Female sterilization (tubal ligation) is a surgical procedure to permanently close or block the fallopian tubes. There are three methods:
- Laparoscopy: A camera is inserted through a small incision below the belly button and a second instrument is inserted through a small incision just above the pubic bone. The tubes are then blocked by applying a clip or a ring or by burning them.
- Mini-laparotomy: A small incision is made in the abdomen. The tubes are then blocked by applying a clip, a ring, by burning them, or by cutting out a small piece of the tube.
- Hysteroscopy: A small camera is inserted through the cervix into the uterus. Tiny plugs are inserted into the fallopian tubes where they enter the uterus. The plugs irritate the lining of the fallopian tubes, causing scarring that over time permanently blocks the tube. A special x-ray is done 3 months later to make sure that the tubes are blocked.

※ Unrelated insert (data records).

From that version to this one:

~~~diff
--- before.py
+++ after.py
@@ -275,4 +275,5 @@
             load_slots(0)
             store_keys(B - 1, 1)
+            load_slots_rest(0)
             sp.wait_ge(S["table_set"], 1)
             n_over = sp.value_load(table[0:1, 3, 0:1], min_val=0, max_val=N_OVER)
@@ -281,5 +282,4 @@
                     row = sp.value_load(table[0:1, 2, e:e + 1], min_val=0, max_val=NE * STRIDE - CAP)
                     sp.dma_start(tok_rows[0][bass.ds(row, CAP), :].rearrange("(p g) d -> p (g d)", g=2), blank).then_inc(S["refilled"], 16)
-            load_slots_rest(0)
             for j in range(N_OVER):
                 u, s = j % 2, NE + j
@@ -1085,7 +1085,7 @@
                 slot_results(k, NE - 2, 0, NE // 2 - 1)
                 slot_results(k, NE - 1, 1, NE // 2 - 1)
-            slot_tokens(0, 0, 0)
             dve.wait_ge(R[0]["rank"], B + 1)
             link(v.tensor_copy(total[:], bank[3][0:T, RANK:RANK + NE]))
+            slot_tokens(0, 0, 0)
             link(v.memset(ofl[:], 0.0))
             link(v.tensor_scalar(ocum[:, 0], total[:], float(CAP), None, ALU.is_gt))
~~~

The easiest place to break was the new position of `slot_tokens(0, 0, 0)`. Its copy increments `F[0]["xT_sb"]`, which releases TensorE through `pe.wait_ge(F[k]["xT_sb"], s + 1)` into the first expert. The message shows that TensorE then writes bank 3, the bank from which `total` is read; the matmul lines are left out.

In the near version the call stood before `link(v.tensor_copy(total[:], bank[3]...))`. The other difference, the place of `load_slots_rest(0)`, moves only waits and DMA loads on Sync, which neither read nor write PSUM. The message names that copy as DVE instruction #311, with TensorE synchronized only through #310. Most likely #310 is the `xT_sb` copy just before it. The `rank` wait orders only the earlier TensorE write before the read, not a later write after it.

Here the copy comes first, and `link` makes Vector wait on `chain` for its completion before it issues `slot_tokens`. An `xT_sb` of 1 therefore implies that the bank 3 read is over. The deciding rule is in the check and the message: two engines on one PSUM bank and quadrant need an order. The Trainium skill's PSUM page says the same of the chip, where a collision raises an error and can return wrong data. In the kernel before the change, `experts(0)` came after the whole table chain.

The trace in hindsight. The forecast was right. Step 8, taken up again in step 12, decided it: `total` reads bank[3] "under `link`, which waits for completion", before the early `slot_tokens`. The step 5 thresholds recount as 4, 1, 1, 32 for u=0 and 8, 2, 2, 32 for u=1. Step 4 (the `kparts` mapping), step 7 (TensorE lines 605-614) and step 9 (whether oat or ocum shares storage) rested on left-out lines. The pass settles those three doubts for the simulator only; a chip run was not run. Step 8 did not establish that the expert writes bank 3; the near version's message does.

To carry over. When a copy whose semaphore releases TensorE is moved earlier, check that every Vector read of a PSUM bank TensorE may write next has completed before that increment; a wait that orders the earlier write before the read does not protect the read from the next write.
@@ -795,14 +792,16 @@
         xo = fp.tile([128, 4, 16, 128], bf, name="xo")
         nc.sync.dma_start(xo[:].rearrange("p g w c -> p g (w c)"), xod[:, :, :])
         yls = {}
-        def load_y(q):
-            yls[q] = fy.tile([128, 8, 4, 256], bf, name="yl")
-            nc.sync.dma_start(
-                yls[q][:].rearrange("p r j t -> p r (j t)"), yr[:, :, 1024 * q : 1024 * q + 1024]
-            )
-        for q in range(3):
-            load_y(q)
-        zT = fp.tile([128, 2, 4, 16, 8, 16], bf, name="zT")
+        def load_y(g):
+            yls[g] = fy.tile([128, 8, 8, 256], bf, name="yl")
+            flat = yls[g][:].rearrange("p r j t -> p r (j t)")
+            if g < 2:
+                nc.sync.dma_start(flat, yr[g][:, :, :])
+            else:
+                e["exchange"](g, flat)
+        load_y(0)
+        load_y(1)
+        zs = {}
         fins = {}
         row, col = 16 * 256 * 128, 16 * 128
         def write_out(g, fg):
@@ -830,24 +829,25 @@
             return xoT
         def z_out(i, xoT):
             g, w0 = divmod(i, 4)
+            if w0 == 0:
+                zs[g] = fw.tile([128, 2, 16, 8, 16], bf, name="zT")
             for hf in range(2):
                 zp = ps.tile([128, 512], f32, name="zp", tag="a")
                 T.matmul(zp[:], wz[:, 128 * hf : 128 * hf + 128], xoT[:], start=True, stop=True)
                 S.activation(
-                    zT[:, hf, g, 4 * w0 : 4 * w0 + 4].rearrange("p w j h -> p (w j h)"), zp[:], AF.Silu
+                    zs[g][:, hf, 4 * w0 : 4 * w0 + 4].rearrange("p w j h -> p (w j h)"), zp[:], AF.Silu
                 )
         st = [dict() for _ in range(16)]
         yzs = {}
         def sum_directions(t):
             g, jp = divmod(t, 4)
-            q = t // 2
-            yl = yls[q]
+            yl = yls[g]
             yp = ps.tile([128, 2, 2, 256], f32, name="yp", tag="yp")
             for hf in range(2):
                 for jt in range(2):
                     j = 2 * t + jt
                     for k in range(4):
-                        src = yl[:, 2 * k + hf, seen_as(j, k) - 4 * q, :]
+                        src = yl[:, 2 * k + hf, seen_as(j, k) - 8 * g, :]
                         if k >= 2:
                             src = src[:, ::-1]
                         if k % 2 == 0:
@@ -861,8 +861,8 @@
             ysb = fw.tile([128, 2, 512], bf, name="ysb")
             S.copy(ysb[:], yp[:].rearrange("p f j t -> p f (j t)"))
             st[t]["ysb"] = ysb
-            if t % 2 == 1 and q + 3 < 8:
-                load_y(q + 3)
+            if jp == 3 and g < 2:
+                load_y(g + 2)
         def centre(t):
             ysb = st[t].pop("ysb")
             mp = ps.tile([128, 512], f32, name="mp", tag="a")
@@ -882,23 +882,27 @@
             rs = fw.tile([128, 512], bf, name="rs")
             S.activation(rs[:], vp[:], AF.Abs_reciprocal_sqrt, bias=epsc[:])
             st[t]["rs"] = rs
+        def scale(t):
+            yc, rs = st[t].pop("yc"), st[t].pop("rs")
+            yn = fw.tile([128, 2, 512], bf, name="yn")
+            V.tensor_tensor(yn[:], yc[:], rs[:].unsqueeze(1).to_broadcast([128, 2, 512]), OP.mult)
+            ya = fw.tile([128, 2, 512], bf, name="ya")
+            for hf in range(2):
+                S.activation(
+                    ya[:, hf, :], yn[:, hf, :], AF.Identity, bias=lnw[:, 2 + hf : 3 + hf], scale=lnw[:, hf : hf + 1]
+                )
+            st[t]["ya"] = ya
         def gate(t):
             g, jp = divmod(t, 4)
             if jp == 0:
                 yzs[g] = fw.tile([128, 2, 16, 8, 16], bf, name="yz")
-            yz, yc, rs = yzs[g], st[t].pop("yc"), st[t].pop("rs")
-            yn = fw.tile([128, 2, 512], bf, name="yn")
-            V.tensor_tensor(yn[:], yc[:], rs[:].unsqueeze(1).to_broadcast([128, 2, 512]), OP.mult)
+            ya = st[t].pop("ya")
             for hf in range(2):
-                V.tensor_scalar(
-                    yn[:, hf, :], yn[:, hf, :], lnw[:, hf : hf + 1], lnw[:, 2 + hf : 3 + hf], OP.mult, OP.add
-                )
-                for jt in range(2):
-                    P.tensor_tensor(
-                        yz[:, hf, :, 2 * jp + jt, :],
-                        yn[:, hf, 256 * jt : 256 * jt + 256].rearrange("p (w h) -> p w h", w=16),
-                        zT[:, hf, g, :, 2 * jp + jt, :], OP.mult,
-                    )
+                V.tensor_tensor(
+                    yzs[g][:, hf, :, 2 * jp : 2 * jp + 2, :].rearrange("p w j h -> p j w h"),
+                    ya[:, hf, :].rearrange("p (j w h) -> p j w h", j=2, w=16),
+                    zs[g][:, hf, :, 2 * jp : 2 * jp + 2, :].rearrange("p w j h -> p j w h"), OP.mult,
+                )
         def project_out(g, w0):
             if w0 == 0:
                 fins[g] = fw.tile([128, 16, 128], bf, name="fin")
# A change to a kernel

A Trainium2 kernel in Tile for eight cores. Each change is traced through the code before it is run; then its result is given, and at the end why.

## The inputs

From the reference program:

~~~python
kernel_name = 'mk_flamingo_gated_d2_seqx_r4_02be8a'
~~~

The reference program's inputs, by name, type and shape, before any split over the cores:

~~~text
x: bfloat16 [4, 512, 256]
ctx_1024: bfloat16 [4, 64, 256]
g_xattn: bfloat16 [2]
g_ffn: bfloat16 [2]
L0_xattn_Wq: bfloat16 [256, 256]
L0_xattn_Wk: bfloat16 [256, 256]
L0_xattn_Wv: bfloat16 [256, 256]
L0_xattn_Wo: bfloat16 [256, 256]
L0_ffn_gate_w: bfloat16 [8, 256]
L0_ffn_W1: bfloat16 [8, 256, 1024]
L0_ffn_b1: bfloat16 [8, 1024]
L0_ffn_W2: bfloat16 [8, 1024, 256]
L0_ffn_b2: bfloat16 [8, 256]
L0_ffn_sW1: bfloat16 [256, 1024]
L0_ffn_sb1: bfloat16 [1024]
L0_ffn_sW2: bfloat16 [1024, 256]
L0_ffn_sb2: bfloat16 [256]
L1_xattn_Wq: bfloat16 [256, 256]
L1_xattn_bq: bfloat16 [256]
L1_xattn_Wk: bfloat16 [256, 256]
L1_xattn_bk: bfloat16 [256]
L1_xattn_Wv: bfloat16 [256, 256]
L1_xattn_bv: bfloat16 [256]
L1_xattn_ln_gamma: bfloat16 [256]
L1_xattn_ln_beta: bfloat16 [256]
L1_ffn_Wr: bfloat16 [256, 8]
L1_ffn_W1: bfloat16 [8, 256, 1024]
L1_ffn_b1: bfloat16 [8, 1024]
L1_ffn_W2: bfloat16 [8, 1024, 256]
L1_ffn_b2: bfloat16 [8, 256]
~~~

Possible risks of surgery include risk of anesthetic, bleeding, infection or damage to organs in the pelvis (bowels, bladder, blood vessels). There is a slightly higher risk of ectopic pregnancy. If a woman wants to reverse the procedure, it is expensive (on average $21,000) and effectiveness depends on the type of sterilization method use. Effective rates range from 40% - 70%. If a woman has reversal surgery and becomes pregnant, she has a higher change of having an ectopic pregnancy.
Male sterlization (vasectomy) is a surgical procedure to permanently close or block the vas deferens (the tubes that carry sperm to the penis). Possible short term surgery related complications include: pain & swelling, infection at incision sites. The surgery is not effective immediately and there needs to be a follow-up sperm analysis to verify no sperm are present in the semen. Reversing the vasectomy is expensive (on average, $10,000) and will lead to natural pregnancy 65% of the time.